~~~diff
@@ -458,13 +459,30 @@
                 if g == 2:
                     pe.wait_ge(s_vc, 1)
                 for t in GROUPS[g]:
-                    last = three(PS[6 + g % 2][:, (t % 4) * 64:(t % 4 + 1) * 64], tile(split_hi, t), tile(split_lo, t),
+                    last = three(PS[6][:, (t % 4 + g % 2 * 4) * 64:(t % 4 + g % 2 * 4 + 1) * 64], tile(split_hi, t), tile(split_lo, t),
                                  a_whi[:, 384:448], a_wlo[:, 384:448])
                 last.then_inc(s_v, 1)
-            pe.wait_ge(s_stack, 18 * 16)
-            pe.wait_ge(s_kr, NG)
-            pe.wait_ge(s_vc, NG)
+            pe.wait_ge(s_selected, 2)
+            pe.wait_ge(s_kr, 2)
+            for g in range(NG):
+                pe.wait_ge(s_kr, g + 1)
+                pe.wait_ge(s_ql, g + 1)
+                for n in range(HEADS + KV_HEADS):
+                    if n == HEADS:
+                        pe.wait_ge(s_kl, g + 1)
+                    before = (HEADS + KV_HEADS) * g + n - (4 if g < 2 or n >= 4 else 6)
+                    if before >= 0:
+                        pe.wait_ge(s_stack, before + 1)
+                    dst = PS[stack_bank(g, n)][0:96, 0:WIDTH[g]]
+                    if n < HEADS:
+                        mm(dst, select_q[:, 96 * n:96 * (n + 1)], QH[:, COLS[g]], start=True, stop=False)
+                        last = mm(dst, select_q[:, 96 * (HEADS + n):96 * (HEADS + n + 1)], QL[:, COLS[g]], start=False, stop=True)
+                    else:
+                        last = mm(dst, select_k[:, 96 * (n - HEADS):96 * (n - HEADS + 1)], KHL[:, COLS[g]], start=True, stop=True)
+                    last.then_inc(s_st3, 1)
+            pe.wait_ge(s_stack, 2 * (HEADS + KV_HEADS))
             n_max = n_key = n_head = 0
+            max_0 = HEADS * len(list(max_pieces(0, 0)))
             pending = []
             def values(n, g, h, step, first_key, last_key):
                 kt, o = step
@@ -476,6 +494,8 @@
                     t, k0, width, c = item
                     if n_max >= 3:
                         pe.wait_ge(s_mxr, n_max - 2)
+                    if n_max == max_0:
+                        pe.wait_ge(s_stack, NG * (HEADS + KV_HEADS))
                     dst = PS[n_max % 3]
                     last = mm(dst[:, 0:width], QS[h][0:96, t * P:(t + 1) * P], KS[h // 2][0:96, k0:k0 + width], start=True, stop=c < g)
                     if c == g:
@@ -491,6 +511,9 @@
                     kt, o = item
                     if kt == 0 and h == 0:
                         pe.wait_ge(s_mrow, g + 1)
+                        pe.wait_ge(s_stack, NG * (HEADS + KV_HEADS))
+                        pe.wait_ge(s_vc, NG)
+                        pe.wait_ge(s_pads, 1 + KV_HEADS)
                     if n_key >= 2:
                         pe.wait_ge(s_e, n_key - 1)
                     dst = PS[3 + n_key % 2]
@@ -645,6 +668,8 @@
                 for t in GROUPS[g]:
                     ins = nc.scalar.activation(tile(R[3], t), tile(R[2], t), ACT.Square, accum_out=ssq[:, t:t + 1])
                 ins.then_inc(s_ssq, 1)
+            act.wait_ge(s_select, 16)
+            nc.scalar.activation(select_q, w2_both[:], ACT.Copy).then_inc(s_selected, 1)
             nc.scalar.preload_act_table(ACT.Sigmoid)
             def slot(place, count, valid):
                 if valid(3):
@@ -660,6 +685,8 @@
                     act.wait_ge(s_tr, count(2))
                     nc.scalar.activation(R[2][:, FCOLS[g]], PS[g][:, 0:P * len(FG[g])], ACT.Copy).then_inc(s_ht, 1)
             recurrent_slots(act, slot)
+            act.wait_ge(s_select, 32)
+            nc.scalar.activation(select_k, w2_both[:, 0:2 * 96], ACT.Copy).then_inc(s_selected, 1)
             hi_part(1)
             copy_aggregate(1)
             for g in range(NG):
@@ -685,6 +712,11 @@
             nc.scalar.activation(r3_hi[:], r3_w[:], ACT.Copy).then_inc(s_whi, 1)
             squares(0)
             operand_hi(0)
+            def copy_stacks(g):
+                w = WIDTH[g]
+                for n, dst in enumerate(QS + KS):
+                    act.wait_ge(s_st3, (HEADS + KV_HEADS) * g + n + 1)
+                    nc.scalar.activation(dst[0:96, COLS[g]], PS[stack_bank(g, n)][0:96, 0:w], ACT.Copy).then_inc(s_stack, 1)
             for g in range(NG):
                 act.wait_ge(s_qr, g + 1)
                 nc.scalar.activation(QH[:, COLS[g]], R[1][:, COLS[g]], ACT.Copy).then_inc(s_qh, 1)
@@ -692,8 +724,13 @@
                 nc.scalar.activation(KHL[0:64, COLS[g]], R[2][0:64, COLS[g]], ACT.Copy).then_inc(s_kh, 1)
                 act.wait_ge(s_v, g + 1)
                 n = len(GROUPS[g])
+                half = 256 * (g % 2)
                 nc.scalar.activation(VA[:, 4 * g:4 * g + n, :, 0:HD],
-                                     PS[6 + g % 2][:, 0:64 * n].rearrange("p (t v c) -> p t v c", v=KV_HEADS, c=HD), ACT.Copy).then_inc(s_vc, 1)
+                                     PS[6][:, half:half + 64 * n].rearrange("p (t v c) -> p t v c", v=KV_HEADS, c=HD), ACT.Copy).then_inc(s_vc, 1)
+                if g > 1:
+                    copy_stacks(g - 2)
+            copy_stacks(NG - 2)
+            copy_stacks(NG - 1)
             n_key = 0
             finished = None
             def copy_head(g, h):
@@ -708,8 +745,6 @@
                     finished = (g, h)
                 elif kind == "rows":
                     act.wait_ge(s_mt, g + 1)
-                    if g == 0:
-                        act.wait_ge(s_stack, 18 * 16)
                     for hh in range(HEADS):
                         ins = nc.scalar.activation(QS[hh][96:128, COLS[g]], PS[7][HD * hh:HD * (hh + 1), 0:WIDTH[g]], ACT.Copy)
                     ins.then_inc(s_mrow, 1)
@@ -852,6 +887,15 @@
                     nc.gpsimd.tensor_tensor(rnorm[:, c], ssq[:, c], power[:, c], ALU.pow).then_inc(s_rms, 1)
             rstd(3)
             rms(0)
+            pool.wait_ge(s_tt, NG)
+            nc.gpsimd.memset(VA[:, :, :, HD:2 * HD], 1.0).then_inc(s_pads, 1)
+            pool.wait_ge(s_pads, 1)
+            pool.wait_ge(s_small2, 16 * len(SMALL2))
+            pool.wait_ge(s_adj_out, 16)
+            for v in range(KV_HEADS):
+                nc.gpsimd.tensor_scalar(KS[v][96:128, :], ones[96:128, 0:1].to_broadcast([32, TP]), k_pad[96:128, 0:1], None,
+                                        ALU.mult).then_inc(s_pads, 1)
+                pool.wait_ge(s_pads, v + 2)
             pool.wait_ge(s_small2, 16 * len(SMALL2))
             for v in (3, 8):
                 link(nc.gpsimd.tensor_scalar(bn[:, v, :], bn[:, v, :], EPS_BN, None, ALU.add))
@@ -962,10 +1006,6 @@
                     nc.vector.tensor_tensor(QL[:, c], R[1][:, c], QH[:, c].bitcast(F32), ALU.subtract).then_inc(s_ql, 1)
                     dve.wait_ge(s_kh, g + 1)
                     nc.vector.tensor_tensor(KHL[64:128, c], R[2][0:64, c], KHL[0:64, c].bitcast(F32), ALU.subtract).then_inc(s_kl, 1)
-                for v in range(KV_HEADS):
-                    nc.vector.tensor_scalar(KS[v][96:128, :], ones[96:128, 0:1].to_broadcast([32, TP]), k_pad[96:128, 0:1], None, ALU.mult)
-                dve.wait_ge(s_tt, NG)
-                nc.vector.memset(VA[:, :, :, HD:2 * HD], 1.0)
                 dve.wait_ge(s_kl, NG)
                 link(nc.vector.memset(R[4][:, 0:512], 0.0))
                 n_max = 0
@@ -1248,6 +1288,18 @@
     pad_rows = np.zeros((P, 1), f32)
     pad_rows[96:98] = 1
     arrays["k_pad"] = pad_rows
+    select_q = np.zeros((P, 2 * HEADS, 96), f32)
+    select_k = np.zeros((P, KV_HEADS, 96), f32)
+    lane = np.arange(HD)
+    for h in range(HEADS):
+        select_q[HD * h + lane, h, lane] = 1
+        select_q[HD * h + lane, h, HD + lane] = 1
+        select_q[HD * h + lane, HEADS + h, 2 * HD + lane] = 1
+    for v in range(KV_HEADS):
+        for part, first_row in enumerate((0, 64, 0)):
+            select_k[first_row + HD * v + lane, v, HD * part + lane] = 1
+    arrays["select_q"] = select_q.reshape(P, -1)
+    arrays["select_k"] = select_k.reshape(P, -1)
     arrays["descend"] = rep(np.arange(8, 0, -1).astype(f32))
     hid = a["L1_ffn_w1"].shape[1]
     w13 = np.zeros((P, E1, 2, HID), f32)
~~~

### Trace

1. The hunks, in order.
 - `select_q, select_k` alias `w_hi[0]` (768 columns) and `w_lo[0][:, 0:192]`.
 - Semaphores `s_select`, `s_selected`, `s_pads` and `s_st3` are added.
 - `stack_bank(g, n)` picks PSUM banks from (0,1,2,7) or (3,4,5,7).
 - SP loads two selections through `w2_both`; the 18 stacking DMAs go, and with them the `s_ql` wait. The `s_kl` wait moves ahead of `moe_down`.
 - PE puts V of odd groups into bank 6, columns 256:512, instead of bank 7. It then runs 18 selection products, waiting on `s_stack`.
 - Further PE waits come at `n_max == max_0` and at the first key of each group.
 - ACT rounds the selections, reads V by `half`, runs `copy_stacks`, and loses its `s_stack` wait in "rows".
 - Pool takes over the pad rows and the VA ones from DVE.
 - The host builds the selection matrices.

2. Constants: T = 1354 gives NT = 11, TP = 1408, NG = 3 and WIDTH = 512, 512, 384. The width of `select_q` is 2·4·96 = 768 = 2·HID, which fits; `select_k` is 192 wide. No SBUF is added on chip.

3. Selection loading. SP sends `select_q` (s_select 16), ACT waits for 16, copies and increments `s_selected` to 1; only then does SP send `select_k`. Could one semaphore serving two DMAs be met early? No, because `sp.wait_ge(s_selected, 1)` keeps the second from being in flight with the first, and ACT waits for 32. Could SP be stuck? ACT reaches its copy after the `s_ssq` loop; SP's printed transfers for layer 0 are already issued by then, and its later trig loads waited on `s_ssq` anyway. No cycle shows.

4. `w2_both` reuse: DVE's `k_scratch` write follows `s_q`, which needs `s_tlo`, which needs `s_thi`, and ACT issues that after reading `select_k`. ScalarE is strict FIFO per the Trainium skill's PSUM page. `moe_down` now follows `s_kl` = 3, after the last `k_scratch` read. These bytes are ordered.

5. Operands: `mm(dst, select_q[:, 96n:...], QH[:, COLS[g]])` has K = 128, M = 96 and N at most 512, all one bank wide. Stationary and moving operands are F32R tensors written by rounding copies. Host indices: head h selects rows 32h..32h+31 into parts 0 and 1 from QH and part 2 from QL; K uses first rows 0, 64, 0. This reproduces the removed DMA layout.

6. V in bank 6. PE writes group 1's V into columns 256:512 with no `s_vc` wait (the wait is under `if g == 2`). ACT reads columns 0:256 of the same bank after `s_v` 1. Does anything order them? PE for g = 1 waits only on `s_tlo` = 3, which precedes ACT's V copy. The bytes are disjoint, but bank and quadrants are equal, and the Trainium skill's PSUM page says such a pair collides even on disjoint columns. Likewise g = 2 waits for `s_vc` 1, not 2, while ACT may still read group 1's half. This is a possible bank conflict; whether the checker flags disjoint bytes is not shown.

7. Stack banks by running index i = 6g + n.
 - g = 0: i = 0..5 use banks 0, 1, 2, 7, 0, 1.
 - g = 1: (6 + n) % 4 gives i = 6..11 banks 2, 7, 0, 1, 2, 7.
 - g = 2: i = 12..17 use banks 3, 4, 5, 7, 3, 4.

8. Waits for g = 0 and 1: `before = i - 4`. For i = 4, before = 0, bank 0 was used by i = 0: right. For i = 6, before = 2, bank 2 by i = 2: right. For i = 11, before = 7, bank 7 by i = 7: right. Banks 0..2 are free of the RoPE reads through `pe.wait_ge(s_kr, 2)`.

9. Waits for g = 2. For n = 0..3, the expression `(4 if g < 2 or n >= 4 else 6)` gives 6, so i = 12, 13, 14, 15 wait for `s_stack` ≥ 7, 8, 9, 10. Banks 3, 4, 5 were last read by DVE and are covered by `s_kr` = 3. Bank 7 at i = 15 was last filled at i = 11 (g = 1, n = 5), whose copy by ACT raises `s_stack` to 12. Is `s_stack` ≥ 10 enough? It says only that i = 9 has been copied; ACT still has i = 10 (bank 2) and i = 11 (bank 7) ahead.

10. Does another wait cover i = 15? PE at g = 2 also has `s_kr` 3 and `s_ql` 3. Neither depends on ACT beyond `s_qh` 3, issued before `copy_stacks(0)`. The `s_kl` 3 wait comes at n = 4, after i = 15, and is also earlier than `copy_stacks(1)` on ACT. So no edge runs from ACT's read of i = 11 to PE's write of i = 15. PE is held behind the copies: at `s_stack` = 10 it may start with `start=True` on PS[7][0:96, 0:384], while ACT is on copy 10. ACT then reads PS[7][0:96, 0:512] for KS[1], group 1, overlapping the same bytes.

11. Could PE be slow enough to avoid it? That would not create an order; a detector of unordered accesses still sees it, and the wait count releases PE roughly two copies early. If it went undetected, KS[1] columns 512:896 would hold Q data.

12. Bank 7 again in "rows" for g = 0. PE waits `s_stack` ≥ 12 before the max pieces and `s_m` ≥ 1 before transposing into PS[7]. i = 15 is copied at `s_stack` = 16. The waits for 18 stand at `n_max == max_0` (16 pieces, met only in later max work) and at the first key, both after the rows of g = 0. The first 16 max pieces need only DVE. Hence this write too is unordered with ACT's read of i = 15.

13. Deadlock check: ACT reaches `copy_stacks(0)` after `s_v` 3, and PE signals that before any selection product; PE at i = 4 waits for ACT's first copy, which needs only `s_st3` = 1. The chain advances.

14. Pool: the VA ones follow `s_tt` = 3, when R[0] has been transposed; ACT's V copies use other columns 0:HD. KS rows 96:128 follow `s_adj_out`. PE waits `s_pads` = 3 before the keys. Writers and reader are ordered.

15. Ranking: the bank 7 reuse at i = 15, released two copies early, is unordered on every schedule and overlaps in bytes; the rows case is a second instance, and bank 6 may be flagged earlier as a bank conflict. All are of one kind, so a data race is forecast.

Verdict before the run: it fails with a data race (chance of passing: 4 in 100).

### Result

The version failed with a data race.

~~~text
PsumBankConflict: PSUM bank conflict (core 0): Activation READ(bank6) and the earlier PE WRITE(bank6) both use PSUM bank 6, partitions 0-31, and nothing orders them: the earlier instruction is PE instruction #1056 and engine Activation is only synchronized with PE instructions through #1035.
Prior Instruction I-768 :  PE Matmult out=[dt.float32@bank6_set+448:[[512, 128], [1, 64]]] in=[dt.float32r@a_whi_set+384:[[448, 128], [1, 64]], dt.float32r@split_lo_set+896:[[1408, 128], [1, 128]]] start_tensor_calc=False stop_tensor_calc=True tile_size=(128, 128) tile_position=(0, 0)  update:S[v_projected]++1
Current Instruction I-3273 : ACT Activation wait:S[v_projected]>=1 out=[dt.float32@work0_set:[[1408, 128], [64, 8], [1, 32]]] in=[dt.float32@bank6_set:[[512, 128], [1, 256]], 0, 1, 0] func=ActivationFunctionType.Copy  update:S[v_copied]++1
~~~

= Work required =
In the listing above, find the line holding "- Pool takes" and the line holding "- The host builds the selection matrices.", then output those two lines and every line between them exactly.

= Written response =
 - Pool takes over the pad rows and the VA ones from DVE.
 - The host builds the selection matrices.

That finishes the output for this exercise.